### Exercise objective
Your task is to copy each line of the material that holds the word "left".
--- START ---
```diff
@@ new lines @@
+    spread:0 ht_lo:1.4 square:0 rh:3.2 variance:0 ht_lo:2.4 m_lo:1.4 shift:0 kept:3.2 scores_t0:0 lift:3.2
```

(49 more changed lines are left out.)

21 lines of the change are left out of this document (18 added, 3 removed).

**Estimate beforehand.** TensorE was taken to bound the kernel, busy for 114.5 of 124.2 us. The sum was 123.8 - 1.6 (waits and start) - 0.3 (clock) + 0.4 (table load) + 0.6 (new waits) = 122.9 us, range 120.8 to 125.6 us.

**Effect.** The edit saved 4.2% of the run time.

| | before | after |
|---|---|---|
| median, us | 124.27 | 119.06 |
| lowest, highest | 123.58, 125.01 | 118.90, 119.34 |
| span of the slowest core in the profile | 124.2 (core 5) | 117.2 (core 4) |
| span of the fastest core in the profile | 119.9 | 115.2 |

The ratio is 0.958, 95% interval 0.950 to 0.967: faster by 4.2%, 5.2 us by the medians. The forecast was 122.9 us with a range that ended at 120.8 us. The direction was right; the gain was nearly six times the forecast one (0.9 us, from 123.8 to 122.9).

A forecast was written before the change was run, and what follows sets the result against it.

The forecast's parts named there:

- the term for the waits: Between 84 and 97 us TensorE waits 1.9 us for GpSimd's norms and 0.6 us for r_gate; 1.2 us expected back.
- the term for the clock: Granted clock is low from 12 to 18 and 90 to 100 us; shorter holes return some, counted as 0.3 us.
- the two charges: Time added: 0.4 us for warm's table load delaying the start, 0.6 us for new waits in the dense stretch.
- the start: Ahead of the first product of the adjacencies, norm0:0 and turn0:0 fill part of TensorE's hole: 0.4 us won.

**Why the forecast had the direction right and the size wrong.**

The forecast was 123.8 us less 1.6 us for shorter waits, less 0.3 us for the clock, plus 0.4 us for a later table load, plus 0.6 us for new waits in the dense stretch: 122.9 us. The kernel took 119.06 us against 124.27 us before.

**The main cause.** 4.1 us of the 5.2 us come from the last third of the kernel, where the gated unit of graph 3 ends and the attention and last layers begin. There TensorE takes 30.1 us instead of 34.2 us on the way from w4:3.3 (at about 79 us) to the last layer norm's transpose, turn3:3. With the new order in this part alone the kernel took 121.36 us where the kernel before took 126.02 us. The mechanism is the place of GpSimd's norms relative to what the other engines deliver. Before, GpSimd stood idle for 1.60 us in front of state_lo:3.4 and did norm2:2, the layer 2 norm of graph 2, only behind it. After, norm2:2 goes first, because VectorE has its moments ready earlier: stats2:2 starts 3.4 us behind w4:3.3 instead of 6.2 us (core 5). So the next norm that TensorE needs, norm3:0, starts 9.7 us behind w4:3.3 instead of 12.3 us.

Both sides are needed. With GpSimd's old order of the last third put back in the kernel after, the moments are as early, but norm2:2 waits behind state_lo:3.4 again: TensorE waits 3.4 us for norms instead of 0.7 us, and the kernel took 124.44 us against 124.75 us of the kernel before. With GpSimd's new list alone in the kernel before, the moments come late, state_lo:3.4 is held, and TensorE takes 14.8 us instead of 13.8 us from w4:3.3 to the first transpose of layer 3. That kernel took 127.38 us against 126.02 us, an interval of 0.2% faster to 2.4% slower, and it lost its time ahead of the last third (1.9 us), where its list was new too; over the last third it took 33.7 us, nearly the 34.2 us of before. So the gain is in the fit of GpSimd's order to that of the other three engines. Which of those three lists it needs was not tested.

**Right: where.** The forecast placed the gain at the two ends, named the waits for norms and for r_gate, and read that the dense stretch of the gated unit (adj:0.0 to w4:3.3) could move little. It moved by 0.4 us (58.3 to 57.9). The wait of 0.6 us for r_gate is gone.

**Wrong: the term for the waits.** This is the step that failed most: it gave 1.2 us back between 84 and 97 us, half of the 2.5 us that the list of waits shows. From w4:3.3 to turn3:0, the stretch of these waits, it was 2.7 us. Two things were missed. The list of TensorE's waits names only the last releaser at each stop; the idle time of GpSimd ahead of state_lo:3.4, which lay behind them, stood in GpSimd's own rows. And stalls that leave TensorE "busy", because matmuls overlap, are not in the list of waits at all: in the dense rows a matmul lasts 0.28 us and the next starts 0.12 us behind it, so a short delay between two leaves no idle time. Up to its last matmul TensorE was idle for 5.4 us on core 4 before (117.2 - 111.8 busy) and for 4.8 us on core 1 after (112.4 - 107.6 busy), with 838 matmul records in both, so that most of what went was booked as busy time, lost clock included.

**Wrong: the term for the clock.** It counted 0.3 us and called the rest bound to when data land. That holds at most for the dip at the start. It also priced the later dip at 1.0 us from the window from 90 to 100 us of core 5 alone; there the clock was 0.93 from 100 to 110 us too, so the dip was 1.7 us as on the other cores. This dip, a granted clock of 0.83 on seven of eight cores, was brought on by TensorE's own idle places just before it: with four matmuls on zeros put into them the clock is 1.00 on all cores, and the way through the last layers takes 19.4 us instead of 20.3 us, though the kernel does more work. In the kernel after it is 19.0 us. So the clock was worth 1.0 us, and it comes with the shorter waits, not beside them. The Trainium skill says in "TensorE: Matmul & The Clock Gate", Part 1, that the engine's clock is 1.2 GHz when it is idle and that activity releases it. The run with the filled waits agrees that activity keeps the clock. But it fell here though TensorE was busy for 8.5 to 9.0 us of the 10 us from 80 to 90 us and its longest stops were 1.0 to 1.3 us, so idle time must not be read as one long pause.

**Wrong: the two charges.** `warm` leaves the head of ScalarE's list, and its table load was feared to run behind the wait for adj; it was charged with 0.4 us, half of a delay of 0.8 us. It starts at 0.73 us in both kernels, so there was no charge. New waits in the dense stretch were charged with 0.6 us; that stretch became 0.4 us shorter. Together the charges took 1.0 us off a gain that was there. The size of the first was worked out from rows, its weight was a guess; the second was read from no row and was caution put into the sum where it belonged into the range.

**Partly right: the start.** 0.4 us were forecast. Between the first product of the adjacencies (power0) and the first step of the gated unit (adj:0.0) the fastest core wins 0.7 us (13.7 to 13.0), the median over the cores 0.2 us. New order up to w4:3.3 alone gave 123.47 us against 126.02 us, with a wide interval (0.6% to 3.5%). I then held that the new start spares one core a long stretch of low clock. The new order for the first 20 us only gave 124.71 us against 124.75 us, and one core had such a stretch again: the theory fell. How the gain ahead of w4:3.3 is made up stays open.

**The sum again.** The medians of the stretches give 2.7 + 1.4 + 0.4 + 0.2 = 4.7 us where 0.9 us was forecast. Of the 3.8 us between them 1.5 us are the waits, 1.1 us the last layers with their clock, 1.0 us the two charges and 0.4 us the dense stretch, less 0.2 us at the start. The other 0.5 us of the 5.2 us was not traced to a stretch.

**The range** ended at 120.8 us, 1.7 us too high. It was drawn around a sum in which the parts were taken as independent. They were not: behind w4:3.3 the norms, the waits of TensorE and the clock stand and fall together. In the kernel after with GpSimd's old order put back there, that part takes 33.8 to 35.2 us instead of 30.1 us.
--- END ---
### Response to the exercise
(49 more changed lines are left out.)
21 lines of the change are left out of this document (18 added, 3 removed).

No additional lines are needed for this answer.